◆ **Activity**
Please go through the records below and return every line holding the word "maximum".

◆ **Data entries**
>>>>

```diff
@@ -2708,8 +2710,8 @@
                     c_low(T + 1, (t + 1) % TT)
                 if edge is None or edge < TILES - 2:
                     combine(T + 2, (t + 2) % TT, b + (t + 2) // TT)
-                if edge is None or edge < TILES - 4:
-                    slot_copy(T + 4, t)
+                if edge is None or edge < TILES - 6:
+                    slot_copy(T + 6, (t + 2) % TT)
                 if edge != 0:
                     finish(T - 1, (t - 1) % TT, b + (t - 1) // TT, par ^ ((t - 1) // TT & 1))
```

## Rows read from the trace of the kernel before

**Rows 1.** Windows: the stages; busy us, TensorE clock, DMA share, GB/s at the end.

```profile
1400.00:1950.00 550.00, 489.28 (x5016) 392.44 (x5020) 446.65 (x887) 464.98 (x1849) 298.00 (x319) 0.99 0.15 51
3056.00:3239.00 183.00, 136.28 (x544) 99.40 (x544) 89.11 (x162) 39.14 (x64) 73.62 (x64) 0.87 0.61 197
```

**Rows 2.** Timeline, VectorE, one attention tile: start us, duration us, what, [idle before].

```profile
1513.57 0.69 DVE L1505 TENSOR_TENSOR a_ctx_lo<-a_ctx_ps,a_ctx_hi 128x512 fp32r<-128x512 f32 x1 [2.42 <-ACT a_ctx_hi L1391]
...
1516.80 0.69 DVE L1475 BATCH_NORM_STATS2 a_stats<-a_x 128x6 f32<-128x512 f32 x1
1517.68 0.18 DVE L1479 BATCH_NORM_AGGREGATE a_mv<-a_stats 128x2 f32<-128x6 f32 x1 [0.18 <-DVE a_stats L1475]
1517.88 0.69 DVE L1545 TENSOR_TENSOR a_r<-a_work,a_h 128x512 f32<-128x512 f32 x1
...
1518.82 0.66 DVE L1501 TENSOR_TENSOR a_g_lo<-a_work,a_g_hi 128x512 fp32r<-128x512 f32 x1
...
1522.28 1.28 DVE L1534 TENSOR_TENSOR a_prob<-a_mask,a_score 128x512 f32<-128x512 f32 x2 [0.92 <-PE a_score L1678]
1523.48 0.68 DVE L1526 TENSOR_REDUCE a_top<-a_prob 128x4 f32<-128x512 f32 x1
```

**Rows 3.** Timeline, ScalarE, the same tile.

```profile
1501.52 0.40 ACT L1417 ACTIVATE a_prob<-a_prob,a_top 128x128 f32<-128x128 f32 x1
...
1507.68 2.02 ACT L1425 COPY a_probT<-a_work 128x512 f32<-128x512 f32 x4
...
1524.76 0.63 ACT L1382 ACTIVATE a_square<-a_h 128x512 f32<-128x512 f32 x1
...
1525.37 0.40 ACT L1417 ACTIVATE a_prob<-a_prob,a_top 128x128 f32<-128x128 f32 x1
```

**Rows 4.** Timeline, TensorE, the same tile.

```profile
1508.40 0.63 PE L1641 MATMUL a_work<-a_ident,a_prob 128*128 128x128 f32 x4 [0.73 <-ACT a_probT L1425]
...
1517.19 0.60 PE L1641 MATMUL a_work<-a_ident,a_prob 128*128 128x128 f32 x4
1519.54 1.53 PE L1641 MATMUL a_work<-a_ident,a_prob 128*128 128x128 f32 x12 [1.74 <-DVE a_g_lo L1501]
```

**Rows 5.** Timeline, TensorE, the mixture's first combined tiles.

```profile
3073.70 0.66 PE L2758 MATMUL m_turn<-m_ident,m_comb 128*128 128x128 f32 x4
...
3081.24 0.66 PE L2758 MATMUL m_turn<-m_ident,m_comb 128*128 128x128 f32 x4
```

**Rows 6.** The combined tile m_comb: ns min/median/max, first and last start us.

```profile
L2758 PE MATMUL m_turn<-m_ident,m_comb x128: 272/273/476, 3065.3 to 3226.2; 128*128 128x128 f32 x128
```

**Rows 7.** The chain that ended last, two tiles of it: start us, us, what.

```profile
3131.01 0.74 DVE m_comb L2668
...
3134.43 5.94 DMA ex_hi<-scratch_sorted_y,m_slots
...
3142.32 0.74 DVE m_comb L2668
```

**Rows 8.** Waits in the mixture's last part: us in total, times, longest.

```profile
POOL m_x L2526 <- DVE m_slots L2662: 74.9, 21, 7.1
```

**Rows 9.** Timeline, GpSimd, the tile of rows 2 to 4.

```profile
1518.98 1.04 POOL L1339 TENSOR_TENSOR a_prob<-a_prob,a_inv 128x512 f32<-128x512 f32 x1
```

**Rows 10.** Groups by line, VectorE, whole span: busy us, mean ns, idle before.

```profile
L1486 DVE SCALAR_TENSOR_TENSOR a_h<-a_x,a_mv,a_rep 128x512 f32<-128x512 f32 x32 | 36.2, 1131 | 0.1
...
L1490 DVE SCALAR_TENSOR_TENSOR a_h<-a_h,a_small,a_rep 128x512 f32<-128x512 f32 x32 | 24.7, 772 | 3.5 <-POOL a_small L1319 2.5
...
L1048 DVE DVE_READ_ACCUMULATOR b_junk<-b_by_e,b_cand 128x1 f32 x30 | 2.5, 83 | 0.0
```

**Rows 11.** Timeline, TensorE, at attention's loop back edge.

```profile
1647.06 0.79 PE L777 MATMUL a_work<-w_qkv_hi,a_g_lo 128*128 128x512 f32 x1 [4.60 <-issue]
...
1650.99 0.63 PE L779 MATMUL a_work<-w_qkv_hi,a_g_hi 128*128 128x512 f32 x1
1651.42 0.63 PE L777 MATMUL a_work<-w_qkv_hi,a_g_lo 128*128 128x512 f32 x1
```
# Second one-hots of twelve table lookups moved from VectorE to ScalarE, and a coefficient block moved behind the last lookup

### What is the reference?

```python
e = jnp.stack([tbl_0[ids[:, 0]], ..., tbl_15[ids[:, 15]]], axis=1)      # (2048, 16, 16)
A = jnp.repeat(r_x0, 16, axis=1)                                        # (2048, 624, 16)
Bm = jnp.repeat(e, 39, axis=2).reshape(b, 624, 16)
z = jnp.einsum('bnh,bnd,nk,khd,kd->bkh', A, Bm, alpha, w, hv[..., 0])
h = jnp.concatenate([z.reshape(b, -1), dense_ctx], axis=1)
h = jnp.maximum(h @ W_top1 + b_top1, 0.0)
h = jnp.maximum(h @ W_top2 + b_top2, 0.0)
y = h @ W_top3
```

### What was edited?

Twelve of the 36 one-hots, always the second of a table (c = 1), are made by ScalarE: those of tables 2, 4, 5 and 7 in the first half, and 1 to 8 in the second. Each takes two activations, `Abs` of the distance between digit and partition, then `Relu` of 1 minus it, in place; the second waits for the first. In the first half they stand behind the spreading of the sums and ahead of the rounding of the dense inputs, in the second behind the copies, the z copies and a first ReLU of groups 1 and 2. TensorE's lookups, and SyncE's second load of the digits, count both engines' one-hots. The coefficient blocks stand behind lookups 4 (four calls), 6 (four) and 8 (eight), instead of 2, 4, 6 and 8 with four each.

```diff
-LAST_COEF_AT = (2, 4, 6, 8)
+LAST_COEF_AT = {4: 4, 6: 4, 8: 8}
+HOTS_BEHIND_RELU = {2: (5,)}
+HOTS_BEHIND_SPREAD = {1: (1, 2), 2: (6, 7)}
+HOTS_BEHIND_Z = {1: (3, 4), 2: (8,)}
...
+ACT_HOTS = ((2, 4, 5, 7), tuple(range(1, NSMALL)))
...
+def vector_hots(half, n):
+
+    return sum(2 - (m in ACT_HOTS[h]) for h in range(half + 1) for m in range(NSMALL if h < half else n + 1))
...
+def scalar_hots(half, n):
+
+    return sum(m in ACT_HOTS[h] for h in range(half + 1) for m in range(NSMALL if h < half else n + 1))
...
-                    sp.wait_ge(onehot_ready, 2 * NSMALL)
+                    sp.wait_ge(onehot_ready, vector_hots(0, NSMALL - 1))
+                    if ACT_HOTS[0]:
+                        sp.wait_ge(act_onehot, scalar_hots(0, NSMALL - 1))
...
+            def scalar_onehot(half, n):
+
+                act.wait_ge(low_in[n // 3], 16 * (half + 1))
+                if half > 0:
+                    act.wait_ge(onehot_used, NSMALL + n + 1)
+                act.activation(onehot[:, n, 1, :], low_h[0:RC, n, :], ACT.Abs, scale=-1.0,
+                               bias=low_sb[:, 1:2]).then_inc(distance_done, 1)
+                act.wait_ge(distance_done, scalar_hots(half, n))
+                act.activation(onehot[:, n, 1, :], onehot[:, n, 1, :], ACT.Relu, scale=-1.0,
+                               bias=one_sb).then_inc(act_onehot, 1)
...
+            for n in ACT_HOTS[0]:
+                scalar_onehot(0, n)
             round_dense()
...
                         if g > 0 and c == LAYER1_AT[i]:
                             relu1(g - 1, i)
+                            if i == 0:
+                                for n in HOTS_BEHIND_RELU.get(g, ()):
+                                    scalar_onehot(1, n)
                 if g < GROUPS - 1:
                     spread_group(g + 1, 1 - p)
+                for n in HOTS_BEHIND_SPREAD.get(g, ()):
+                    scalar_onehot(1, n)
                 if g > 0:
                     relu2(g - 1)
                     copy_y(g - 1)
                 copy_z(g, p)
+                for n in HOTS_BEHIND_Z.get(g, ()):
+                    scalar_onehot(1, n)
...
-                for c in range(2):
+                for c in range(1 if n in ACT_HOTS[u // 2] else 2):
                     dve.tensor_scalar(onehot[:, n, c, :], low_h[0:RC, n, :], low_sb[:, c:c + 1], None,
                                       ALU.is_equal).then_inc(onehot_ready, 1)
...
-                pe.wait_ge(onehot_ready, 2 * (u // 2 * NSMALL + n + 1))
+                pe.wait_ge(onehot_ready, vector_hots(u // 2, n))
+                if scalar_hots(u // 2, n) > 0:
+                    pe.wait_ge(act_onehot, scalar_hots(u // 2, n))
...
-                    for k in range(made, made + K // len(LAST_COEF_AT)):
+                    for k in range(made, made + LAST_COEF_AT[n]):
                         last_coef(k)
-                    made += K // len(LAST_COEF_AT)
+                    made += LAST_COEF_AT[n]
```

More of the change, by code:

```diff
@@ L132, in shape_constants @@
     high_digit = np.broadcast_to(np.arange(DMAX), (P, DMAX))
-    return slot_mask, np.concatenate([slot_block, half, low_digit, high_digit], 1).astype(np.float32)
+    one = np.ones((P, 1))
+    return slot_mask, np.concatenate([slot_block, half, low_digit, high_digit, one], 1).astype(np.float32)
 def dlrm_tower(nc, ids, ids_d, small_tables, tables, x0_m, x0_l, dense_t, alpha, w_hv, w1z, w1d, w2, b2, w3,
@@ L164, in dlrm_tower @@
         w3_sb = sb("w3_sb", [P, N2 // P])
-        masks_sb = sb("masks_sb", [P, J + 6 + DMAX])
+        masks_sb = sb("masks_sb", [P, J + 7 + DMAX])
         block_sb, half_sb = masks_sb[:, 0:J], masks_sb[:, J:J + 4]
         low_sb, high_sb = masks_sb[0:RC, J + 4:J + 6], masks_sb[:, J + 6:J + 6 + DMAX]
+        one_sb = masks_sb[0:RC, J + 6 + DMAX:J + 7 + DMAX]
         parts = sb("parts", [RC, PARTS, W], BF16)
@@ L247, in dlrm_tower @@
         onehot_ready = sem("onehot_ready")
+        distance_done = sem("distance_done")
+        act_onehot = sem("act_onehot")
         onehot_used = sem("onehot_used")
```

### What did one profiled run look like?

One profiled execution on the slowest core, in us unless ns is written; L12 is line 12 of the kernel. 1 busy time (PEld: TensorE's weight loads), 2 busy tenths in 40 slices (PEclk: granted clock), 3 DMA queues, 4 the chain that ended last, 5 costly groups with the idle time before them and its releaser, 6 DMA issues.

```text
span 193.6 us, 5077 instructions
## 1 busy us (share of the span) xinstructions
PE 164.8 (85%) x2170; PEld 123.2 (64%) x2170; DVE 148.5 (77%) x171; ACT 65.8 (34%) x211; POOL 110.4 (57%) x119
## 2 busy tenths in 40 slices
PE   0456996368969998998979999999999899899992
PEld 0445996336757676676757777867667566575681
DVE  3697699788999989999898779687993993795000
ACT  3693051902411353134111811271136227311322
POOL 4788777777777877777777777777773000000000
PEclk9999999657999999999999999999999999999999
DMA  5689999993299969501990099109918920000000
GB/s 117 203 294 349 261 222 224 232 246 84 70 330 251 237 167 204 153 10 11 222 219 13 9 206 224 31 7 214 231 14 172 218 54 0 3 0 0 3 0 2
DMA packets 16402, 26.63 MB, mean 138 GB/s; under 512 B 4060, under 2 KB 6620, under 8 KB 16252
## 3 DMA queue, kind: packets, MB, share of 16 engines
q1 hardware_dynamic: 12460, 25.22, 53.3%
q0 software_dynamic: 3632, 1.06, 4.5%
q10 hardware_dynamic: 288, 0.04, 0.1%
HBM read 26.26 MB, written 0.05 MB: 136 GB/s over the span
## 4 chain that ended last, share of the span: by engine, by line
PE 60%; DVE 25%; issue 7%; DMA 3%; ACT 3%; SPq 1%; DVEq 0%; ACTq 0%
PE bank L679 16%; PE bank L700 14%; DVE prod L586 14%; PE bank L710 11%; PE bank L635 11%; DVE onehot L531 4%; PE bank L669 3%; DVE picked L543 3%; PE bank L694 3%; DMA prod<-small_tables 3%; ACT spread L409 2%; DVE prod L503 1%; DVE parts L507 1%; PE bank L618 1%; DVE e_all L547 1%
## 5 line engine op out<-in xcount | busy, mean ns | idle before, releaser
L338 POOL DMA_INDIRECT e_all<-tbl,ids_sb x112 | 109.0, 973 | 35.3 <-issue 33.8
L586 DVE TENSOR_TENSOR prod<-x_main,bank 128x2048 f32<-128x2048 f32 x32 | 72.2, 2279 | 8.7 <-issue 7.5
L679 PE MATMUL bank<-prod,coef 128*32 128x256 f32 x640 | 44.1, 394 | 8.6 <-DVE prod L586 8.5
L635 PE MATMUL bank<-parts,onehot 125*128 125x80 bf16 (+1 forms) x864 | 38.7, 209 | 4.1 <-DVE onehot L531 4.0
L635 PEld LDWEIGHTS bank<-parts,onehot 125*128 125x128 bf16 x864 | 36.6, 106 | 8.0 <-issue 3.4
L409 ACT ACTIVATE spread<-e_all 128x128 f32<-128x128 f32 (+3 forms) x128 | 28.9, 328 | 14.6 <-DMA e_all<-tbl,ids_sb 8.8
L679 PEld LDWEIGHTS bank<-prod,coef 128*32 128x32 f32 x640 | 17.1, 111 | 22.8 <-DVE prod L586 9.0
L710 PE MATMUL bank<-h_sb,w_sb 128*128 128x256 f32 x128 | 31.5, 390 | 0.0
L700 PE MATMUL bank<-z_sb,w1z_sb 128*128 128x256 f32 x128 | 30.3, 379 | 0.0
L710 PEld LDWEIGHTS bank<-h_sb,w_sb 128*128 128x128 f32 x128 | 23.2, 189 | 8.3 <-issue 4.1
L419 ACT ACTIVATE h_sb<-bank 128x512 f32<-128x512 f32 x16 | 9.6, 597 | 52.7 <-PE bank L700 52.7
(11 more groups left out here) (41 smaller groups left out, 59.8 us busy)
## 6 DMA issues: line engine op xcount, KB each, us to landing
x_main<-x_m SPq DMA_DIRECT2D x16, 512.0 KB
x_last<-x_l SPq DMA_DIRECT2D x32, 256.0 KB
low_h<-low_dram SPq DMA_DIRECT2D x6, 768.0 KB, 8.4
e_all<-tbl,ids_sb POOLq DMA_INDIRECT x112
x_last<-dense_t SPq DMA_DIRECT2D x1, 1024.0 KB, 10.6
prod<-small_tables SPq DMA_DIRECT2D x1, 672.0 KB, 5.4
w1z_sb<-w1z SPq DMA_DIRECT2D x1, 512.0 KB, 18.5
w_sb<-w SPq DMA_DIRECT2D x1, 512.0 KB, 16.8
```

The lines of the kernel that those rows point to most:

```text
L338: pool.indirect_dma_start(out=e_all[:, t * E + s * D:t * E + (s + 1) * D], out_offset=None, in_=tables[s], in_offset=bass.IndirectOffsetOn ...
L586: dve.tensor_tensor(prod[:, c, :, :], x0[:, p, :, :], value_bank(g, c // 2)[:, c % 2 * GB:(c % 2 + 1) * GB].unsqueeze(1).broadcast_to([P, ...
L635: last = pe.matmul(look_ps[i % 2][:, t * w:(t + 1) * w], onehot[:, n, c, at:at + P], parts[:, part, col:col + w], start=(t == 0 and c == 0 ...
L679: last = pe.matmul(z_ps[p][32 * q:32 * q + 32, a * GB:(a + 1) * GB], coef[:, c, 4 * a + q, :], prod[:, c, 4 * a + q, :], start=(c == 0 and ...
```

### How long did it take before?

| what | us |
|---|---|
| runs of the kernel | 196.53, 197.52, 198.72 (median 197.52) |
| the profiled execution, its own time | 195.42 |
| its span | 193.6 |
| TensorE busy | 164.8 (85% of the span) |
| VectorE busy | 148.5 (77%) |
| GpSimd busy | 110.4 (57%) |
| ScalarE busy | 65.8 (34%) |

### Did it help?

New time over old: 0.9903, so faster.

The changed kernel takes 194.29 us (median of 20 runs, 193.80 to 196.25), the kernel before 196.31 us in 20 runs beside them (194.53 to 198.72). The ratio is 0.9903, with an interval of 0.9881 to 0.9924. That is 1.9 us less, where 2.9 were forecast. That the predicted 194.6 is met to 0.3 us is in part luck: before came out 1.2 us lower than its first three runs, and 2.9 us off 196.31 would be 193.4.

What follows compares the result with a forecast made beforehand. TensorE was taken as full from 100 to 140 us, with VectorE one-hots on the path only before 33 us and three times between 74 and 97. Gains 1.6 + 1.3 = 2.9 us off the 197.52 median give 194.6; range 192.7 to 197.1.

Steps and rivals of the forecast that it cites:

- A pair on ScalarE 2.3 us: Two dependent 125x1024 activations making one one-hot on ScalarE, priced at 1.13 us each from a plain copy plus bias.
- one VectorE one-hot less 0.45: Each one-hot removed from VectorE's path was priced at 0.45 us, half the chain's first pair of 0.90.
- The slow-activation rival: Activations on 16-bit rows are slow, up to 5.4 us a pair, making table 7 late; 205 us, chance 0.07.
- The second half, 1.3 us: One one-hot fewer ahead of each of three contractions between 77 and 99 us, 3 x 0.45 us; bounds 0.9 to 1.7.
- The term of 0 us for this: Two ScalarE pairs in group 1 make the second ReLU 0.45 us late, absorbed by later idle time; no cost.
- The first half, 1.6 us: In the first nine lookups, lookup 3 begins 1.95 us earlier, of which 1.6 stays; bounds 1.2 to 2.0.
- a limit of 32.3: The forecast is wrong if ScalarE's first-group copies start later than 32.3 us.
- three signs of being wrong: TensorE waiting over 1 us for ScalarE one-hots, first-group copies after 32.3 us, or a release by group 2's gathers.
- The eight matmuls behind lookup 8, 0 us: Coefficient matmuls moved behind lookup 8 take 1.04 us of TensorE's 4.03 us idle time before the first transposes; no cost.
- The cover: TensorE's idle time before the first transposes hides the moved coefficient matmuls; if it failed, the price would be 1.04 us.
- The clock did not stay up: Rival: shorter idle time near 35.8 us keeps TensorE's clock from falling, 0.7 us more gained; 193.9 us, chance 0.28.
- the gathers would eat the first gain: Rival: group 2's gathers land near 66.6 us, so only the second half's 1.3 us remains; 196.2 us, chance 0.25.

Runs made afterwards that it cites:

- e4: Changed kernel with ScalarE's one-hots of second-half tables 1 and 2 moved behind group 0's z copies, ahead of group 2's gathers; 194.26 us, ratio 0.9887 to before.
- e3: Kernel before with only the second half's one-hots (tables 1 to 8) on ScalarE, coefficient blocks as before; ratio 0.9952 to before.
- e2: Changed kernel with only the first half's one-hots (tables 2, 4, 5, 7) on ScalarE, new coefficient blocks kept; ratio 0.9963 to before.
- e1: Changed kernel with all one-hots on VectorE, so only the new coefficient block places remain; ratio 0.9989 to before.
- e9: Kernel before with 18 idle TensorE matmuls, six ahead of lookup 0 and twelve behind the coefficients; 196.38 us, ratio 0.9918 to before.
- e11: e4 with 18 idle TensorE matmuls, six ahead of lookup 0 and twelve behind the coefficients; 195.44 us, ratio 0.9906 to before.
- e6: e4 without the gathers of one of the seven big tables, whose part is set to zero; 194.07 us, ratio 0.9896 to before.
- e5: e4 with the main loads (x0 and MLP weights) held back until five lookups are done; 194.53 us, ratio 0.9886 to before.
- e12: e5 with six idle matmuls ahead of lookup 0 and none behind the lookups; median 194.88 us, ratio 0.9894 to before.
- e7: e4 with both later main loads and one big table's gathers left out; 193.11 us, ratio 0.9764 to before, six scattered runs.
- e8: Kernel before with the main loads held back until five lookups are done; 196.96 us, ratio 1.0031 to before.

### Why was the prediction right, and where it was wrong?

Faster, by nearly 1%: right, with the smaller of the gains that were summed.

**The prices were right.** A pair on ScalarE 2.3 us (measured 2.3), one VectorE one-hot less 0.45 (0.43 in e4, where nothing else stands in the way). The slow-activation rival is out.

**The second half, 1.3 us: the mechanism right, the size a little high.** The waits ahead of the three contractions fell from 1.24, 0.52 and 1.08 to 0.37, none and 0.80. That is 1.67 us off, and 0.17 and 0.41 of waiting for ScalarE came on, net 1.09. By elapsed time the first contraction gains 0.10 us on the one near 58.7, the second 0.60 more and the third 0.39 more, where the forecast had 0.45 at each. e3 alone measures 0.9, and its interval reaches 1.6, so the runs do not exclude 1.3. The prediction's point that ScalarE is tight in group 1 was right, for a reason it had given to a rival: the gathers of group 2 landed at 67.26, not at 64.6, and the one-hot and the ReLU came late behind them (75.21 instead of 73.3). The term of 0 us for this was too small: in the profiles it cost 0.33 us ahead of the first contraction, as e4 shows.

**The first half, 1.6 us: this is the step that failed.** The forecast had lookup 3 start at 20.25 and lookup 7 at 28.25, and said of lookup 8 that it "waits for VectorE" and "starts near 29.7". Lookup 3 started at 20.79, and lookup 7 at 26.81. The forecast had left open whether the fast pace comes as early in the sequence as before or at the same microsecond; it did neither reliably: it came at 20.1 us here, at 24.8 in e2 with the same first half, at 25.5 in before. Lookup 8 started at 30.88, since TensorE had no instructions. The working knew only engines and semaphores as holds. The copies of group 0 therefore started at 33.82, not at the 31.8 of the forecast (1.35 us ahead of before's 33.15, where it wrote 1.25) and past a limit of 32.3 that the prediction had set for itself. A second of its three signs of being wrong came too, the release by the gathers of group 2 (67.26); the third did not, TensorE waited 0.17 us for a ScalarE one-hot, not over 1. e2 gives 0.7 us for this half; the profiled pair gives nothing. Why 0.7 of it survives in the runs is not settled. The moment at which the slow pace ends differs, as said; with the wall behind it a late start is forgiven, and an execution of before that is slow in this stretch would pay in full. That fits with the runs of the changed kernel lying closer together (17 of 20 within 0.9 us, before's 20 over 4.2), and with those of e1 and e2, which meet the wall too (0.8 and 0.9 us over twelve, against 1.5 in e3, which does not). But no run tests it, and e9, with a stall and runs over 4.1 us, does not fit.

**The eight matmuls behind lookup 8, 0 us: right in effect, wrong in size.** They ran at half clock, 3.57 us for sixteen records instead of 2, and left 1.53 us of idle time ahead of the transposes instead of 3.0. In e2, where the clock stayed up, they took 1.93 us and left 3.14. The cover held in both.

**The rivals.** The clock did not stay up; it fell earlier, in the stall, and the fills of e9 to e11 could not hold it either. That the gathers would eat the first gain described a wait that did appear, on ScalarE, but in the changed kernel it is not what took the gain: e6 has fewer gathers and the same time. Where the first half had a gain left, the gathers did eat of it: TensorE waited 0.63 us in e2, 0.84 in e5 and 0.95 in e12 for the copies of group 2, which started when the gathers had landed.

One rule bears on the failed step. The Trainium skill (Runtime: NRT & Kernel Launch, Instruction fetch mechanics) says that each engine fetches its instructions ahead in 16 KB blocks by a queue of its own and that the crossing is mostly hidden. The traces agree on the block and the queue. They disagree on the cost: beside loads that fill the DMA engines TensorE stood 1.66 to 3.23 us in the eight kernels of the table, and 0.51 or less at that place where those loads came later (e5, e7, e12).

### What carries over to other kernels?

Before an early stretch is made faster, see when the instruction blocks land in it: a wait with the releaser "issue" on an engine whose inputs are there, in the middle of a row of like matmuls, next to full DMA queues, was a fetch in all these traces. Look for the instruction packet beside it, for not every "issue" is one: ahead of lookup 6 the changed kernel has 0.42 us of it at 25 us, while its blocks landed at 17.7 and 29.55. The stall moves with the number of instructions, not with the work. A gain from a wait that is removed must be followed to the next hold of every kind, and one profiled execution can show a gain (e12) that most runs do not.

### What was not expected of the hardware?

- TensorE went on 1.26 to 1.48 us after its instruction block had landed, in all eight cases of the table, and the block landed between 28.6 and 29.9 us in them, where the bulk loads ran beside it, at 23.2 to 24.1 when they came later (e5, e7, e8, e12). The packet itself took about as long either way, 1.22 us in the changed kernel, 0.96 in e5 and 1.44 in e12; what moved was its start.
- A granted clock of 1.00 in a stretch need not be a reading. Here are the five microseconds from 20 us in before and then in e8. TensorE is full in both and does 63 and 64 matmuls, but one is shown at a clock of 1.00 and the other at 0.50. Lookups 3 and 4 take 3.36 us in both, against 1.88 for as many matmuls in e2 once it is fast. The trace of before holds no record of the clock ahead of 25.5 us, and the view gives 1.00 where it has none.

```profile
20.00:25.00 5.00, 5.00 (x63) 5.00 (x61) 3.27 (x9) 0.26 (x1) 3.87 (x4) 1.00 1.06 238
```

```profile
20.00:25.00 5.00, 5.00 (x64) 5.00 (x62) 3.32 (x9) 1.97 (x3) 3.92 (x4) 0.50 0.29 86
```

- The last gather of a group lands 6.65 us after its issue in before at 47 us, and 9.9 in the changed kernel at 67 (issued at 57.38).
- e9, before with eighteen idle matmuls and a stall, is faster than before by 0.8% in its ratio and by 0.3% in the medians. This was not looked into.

<<<<

◆ **Written solution**
h = jnp.maximum(h @ W_top1 + b_top1, 0.0)
h = jnp.maximum(h @ W_top2 + b_top2, 0.0)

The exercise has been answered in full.